RECORDS FOR THE EXERCISE:
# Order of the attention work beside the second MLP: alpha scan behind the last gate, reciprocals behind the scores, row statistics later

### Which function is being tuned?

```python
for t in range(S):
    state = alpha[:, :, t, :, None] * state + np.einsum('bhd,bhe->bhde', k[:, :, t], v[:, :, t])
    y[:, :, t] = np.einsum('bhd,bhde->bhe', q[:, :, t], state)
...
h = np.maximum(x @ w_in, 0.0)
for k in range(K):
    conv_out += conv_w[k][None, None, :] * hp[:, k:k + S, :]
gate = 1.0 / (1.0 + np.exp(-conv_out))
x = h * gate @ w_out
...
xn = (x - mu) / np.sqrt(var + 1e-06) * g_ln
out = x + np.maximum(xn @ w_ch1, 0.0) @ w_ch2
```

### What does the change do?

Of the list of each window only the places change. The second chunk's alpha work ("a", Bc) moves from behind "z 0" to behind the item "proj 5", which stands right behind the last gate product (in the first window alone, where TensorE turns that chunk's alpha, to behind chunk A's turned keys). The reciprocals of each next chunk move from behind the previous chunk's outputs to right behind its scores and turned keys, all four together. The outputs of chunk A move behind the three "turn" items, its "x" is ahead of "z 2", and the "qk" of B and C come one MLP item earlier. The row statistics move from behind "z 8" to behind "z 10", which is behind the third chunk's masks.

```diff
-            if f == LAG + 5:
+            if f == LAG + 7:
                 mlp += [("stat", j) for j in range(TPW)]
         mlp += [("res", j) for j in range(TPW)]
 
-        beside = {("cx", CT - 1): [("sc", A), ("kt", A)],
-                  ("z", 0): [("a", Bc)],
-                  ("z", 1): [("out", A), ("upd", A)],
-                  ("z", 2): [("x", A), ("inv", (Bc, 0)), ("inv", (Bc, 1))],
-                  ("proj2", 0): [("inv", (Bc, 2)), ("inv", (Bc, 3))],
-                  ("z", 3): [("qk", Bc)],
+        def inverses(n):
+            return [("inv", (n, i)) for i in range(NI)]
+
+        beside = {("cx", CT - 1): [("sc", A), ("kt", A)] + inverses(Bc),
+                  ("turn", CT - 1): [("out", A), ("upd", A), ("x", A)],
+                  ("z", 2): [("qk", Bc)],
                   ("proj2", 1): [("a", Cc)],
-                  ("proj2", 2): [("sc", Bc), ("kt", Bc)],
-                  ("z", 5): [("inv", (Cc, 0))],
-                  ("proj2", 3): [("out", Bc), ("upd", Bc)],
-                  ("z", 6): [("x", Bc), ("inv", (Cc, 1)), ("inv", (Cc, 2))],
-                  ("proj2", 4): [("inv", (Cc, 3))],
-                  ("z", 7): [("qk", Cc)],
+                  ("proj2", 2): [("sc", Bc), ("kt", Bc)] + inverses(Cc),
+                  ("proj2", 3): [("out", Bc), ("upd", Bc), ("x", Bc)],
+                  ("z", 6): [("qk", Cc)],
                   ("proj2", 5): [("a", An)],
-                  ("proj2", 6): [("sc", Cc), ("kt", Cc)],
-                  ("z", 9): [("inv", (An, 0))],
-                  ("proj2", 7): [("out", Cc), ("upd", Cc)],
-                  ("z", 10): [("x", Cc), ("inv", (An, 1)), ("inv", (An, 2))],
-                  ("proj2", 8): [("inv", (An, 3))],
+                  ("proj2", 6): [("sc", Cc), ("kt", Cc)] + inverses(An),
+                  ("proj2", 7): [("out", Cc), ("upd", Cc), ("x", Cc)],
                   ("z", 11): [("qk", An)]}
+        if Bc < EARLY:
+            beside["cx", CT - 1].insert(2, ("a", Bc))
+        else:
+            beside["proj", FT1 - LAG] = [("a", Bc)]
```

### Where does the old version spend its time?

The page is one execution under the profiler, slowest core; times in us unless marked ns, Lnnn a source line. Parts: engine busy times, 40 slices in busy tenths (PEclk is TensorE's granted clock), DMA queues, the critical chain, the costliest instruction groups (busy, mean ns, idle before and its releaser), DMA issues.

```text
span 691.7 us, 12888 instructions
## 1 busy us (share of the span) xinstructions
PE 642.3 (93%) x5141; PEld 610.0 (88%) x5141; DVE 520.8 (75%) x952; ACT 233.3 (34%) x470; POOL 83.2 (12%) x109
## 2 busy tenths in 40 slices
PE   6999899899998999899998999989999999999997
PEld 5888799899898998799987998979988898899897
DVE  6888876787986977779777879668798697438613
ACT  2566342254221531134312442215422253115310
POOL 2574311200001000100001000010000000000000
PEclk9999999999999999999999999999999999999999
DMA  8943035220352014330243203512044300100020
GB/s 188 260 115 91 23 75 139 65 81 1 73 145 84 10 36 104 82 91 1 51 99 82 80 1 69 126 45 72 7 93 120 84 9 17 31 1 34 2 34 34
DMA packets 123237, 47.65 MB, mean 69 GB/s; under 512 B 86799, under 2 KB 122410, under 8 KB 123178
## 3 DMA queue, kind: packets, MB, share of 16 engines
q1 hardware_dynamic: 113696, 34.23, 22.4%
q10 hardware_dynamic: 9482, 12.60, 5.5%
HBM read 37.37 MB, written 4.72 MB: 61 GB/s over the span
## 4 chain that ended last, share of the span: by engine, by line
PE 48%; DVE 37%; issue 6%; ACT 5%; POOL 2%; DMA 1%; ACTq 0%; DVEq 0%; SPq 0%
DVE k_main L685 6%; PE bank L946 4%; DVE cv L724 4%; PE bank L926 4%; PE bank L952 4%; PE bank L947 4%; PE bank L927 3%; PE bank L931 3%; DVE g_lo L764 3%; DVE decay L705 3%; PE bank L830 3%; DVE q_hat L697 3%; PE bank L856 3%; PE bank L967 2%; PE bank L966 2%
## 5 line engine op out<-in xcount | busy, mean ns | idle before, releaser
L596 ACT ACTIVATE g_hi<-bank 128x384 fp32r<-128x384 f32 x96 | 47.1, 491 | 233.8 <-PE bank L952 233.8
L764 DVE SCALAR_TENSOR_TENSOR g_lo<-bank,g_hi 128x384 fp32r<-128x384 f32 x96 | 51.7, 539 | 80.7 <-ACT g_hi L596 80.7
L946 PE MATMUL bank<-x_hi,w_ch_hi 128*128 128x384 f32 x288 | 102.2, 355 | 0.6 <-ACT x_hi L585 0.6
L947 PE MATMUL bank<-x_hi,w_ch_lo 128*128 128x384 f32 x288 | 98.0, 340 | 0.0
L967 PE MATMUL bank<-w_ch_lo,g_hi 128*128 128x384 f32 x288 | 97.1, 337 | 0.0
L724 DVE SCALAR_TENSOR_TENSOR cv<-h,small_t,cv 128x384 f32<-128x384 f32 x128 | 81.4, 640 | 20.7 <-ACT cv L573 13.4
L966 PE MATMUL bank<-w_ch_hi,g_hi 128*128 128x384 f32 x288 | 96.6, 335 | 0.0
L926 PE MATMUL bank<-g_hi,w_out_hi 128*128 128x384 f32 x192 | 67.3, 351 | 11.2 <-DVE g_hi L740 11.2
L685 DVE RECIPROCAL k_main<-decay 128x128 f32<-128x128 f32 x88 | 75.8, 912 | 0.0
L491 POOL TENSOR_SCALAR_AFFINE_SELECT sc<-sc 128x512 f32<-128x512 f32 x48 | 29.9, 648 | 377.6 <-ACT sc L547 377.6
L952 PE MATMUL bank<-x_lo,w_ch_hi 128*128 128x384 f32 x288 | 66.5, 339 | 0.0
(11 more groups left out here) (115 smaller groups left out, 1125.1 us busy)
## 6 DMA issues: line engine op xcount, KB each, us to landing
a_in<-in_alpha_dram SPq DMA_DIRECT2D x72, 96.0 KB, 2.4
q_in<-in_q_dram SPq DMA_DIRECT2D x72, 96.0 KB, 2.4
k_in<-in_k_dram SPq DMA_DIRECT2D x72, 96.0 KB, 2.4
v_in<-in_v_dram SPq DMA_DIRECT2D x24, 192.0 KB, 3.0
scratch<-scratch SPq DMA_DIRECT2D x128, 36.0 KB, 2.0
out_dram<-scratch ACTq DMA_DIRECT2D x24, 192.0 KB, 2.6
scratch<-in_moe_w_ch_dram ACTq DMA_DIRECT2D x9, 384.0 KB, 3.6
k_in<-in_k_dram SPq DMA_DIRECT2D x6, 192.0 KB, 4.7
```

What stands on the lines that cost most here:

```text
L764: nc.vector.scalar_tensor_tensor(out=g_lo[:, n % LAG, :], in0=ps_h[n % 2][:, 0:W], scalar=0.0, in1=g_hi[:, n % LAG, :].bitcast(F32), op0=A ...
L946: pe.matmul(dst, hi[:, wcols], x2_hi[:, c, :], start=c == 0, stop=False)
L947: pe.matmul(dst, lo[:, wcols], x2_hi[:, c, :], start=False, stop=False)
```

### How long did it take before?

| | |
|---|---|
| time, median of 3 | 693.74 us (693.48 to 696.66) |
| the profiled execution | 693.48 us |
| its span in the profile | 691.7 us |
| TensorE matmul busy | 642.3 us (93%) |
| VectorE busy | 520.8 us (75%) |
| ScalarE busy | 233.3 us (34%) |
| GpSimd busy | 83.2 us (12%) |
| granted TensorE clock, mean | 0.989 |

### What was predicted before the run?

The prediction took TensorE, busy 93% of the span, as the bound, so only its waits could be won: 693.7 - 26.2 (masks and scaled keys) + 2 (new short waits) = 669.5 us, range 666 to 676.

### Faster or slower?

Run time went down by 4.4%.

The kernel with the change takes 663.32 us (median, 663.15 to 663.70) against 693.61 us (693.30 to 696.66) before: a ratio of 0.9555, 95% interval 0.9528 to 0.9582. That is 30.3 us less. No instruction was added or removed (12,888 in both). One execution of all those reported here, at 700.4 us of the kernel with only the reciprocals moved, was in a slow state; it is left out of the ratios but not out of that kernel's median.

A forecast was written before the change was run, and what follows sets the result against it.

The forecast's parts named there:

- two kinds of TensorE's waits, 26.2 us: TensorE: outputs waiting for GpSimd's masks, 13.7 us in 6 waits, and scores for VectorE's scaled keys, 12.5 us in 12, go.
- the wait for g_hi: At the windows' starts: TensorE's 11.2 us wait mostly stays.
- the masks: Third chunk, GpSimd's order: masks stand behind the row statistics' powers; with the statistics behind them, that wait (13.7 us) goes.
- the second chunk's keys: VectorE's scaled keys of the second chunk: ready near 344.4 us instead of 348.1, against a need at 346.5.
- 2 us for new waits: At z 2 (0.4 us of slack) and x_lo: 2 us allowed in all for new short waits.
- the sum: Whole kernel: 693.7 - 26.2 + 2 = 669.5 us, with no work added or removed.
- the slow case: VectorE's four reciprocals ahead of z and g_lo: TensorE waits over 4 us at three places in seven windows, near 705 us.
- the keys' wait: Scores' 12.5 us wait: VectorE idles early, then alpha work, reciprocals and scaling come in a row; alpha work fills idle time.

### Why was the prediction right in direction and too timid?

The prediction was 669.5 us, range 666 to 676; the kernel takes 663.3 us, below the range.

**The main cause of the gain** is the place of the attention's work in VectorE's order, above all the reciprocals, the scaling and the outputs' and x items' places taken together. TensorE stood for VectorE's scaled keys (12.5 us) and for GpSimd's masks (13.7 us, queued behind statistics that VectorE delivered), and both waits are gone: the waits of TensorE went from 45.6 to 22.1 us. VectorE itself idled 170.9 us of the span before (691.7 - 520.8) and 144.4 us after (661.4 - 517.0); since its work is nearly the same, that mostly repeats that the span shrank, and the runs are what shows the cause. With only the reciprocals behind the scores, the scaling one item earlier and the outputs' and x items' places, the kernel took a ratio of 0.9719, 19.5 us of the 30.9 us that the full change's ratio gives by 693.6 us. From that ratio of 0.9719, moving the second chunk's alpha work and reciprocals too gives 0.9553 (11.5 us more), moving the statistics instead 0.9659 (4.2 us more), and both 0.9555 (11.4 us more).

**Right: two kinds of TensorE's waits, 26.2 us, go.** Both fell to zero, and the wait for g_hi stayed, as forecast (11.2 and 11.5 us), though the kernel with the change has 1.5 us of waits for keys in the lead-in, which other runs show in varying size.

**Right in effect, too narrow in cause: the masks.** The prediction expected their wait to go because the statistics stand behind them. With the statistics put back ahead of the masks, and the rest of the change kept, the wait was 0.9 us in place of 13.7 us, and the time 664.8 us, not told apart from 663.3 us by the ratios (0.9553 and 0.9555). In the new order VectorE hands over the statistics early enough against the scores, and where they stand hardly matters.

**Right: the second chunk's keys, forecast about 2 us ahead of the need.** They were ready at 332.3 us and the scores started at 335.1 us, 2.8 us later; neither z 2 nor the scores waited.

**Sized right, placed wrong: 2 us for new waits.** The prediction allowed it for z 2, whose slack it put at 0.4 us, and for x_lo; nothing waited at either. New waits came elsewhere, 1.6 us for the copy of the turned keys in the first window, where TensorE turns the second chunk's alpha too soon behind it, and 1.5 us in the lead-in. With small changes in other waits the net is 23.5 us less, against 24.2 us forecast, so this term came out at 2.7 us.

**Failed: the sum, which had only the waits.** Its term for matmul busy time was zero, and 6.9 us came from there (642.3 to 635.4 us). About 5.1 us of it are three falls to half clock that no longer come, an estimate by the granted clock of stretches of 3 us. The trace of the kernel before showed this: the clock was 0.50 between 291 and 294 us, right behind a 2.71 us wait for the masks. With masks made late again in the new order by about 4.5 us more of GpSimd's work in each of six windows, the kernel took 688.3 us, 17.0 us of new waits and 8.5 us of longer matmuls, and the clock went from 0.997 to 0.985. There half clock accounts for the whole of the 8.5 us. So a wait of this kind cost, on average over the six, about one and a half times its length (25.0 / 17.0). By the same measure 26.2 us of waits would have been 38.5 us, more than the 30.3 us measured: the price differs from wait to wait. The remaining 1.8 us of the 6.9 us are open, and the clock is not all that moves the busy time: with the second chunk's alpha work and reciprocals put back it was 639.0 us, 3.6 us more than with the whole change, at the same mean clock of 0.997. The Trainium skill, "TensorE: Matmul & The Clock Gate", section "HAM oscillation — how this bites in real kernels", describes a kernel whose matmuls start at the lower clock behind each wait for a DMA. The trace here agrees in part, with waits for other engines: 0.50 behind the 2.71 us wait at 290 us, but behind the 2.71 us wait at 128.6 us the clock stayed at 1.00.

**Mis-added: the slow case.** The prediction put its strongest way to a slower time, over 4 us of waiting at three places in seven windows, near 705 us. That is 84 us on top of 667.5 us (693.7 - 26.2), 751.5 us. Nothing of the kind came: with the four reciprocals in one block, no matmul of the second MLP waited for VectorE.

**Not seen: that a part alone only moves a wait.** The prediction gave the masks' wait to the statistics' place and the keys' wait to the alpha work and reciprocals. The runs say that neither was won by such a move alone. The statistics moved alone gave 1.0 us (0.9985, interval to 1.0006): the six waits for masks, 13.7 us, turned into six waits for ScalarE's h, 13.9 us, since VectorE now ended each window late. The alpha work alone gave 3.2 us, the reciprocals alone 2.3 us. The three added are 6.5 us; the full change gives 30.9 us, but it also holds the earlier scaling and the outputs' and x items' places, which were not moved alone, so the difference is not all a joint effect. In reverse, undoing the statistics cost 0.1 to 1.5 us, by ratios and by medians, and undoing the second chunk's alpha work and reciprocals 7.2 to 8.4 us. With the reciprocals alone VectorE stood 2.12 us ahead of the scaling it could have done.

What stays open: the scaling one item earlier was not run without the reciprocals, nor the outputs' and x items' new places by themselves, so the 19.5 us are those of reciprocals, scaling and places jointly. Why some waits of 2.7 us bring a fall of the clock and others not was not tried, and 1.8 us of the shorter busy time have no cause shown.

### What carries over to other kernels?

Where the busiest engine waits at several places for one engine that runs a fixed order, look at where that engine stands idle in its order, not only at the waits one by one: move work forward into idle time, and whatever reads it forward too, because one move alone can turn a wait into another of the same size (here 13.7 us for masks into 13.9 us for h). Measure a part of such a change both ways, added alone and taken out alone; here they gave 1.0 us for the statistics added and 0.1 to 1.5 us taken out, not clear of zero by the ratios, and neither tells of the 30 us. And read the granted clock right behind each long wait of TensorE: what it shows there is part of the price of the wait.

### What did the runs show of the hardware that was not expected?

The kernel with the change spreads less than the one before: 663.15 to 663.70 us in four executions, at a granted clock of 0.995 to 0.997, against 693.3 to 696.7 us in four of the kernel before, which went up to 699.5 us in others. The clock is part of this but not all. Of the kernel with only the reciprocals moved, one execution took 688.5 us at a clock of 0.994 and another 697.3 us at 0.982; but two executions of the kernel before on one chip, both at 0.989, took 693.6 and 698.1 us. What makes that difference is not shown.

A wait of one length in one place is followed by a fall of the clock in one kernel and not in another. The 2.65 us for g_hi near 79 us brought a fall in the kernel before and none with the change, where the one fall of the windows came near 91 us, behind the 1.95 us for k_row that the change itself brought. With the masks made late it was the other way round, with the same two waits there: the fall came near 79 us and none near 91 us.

TASK GOAL:
Work through the material above and count the lines that contain the word "lead". Only the number is to be given.

WRITTEN RESPONSE:
2